The eye of the storm for me was during chemotherapy. I was diagnosed with triple negative breast cancer. This is a very aggressive type of cancer so my doctor wanted to treat it aggressively. They ran a mired of test and determined my heart was healthy enough to undergo a rigorous, aggressive treatment. During the chemo treatments, I experienced major changes in my body. My hair began to fall out until all I had left was a thin layer. I wore a stocking cap at home and a wig outside; I never felt comfortable displaying my bald head. My skin color changed especially on my hands and feet. My feet were as black as the black sandals that I wore during the summer and my hands were too. My eyes were glazed and tinted yellow. I hated the way chemo made me feel. I literally felt sick inside all day, everyday.  Following the chemo treatments, I had to force myself to eat or drink. My legs and feet hurt and felt like something was moving inside them all the time. I had headaches, sores in my mouth, dark finger nails, dark toe nails and insomnia at night. The list goes on and on.... This storm lasted for 16 grueling weeks. I was connected to an IV for hours during treatment and  I felt sicker by the minute.

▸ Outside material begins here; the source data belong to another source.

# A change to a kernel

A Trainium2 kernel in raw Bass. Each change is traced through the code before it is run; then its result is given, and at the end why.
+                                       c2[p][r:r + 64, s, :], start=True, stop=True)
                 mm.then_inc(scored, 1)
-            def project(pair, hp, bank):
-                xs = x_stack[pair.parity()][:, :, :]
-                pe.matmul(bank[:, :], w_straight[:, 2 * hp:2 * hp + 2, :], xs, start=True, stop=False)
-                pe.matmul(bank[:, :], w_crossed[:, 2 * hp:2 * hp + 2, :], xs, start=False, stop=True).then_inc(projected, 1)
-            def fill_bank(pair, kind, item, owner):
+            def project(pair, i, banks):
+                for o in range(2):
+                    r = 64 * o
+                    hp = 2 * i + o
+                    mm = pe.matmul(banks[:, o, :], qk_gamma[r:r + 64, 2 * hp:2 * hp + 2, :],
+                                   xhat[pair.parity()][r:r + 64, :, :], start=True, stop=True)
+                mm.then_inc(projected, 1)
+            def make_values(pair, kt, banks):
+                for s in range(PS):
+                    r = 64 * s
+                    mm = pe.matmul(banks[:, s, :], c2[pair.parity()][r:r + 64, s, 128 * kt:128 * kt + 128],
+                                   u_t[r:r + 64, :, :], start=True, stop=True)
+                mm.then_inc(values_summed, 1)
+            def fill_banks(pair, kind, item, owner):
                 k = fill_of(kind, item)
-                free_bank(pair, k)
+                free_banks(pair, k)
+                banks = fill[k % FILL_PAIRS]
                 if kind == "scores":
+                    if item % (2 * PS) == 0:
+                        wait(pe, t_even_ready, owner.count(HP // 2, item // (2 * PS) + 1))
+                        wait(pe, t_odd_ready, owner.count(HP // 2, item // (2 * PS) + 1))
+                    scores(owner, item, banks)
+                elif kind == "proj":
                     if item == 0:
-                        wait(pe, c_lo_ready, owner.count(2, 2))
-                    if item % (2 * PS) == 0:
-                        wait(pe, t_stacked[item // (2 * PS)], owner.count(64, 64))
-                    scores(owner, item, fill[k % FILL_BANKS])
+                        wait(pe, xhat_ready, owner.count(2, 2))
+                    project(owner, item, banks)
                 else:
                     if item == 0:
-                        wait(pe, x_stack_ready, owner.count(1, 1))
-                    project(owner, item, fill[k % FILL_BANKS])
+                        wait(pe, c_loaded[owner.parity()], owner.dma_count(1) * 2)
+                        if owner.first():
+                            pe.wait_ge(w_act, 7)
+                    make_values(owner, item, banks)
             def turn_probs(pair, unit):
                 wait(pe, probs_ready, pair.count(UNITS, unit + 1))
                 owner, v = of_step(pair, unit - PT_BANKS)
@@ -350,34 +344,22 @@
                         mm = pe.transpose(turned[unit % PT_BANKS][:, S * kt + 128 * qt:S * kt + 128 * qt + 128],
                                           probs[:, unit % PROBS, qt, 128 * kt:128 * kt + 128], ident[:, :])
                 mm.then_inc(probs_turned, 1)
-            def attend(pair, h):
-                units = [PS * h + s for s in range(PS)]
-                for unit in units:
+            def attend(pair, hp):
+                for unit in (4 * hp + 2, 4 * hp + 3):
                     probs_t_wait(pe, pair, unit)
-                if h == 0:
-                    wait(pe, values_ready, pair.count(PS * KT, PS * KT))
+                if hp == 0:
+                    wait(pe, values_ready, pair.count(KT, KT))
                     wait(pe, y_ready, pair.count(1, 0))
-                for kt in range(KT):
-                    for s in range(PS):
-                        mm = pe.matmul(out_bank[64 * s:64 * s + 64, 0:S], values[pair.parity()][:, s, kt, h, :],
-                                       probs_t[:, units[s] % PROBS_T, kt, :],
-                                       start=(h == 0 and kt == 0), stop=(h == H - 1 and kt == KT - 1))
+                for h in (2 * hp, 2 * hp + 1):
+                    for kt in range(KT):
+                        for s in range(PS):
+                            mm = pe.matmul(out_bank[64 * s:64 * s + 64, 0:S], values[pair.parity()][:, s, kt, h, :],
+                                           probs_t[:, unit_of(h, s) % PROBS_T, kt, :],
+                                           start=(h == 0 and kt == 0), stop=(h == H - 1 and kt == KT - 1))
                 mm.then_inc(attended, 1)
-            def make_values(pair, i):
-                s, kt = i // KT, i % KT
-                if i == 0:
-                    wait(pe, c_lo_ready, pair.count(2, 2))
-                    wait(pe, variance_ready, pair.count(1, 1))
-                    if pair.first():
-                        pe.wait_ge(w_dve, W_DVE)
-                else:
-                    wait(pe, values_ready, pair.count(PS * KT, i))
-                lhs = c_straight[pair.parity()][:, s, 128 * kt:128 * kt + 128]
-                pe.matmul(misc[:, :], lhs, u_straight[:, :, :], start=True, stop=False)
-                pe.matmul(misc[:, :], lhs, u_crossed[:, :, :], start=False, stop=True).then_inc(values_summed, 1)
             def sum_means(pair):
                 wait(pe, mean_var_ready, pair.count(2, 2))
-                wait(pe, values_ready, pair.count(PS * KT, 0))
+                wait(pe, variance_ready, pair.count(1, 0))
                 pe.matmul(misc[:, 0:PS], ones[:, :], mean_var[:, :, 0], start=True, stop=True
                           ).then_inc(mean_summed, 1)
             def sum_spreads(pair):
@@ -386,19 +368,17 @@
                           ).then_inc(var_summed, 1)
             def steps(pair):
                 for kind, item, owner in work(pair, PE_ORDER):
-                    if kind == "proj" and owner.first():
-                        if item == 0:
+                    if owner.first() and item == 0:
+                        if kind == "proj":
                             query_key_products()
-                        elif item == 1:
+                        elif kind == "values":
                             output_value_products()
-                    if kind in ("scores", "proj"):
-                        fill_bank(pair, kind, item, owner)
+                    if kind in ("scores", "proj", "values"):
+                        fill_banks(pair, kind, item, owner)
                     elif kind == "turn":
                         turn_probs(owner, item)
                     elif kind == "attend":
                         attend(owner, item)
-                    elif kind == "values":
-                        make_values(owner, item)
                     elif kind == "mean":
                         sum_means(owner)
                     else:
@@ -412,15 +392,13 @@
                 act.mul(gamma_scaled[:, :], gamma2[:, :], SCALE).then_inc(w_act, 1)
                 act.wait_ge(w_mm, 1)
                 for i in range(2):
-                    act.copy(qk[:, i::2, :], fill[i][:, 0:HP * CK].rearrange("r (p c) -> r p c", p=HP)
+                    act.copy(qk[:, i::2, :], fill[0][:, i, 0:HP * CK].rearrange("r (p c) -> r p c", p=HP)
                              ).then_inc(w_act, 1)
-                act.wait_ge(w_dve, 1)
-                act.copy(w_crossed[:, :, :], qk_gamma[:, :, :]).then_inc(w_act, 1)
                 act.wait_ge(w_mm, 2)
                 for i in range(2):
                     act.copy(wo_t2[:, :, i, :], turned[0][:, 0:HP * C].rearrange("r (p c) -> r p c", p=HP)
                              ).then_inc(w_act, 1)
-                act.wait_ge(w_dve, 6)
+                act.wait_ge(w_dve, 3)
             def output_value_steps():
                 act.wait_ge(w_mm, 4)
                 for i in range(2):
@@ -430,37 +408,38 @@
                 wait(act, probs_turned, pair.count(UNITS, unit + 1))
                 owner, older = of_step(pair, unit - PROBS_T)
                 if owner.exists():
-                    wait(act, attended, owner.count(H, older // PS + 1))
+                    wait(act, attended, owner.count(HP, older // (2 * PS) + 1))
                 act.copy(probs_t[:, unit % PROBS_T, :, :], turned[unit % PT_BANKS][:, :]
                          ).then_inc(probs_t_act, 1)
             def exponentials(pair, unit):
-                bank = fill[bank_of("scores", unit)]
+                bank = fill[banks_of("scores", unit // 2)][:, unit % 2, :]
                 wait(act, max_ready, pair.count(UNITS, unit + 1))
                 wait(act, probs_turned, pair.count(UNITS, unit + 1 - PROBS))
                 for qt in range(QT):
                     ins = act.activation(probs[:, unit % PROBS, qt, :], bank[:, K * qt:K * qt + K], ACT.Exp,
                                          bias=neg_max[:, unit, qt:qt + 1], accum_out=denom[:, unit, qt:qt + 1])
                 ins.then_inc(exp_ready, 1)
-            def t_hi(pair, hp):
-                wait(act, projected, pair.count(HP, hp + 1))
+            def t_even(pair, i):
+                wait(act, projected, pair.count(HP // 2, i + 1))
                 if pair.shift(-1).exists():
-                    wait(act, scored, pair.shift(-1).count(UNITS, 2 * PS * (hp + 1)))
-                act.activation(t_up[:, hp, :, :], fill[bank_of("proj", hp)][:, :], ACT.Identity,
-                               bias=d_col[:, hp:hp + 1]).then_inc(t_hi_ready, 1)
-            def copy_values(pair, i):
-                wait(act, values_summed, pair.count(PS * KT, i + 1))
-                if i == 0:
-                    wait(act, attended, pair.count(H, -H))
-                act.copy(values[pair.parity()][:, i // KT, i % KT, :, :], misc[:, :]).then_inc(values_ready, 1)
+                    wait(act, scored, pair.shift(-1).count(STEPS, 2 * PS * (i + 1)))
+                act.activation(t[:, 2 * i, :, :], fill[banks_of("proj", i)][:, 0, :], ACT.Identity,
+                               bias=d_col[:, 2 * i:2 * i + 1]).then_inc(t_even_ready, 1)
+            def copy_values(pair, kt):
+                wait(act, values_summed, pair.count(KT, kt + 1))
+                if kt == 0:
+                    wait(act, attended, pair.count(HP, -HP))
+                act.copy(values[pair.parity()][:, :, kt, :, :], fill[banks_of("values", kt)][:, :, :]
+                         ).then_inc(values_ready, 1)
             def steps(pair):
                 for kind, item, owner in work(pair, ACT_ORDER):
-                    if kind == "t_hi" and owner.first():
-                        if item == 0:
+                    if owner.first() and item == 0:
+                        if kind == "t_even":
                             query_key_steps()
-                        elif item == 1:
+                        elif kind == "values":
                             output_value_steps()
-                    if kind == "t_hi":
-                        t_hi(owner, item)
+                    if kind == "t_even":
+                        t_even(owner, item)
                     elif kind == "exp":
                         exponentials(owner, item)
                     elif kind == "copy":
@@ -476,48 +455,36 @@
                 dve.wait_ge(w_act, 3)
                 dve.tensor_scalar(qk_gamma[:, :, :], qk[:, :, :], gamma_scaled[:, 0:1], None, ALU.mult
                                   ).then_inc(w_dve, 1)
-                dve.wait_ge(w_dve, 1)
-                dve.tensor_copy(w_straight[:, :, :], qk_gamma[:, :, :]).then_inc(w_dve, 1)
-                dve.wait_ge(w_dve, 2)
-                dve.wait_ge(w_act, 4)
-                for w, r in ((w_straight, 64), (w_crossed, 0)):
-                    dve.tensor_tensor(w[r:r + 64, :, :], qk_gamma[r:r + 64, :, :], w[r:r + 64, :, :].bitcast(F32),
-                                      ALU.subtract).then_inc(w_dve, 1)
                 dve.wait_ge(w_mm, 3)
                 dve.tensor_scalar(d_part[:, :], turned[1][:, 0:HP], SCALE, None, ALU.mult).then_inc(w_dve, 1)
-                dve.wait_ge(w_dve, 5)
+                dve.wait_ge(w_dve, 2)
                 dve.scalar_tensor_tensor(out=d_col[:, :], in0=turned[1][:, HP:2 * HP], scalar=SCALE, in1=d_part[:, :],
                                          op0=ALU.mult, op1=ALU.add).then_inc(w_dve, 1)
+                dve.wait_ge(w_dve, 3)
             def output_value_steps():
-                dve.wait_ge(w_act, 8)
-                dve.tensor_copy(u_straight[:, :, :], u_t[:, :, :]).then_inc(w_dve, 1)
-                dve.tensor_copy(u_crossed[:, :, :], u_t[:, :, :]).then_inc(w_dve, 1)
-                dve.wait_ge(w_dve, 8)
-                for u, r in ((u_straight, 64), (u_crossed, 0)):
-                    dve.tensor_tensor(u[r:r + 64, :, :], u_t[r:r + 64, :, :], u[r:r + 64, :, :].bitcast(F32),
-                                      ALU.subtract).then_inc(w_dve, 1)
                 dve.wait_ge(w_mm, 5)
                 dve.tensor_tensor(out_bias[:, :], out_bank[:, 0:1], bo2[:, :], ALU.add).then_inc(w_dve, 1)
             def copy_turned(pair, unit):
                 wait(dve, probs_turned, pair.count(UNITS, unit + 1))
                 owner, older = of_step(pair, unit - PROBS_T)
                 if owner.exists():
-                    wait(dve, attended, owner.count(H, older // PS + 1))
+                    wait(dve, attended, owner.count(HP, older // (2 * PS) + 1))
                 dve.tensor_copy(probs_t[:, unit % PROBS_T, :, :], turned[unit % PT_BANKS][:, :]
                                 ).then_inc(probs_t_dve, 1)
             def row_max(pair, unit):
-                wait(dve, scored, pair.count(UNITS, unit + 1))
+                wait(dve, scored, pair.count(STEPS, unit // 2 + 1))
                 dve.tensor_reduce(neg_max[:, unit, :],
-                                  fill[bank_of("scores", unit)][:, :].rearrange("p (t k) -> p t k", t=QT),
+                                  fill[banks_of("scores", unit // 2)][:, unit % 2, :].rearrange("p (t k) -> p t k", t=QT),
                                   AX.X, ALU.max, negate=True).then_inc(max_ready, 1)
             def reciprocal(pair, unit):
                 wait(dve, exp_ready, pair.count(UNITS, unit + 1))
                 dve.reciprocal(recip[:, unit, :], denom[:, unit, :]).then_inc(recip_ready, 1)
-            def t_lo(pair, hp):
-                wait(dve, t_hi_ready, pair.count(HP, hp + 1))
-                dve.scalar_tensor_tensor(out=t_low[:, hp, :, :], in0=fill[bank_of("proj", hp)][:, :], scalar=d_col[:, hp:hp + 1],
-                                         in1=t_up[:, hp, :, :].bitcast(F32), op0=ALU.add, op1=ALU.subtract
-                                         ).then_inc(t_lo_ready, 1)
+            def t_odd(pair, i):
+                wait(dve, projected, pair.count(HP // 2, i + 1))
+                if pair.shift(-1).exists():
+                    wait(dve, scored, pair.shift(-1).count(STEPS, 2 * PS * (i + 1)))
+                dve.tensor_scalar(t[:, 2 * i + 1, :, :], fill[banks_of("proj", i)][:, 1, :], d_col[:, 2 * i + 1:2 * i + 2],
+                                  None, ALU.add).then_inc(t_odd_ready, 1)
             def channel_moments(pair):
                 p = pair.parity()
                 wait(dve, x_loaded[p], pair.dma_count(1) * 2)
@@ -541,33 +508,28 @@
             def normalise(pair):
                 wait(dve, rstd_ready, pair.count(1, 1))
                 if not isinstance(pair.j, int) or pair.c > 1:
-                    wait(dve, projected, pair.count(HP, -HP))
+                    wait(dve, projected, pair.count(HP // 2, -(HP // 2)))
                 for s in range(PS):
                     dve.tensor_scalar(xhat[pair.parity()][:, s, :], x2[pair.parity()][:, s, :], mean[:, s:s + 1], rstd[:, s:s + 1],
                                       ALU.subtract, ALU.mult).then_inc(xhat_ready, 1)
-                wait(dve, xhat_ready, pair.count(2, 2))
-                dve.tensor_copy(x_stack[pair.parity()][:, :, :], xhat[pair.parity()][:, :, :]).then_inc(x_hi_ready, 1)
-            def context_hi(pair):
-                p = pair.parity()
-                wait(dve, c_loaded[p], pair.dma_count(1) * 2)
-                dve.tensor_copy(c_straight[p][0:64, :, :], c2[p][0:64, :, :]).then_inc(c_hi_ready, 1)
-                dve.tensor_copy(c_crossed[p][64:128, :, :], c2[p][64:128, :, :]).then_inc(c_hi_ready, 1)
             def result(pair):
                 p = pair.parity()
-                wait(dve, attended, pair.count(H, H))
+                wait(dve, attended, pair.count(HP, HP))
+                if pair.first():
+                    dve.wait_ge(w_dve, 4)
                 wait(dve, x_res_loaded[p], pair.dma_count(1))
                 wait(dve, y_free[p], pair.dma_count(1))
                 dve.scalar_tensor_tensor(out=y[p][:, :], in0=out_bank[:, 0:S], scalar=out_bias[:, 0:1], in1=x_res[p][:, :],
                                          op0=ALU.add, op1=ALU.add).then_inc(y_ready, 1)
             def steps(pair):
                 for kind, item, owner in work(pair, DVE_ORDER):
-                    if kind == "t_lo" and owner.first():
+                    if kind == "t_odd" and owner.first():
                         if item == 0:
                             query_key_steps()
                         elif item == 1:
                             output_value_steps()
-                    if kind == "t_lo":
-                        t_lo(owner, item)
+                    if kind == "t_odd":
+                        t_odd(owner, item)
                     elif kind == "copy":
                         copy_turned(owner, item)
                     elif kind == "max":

When we face a storm, it has the potential to reveal what we believe about God and our purpose in life. I realized that as much as everyone loved me;  they could not deliver me from my storm. They were standing on the bank shouting with a life jacket in hand, but they were unable to be my rescue. I knew that and I understood my deliverance would not be through man's hands, but through God! I believed with everything in me that He would be my rescue, that He would heal, deliver, and set free. I believed that I had still had destiny and purpose to fulfill and my life was not over. I chose to stand on the truth revealed in the bible that Jesus' stripes secured my healing. 
Although, the storm poured for months; I fought not lose hope. I read my bible, prayed and assembled with the saints as often as possible. My greatest comfort actually came when I was in the presence of the Lord at  church. It was during the corporate praise, worship, and prayer, that I would draw a circle around myself and press into His presence. God would always minister to me the word that I needed to hear at that very moment.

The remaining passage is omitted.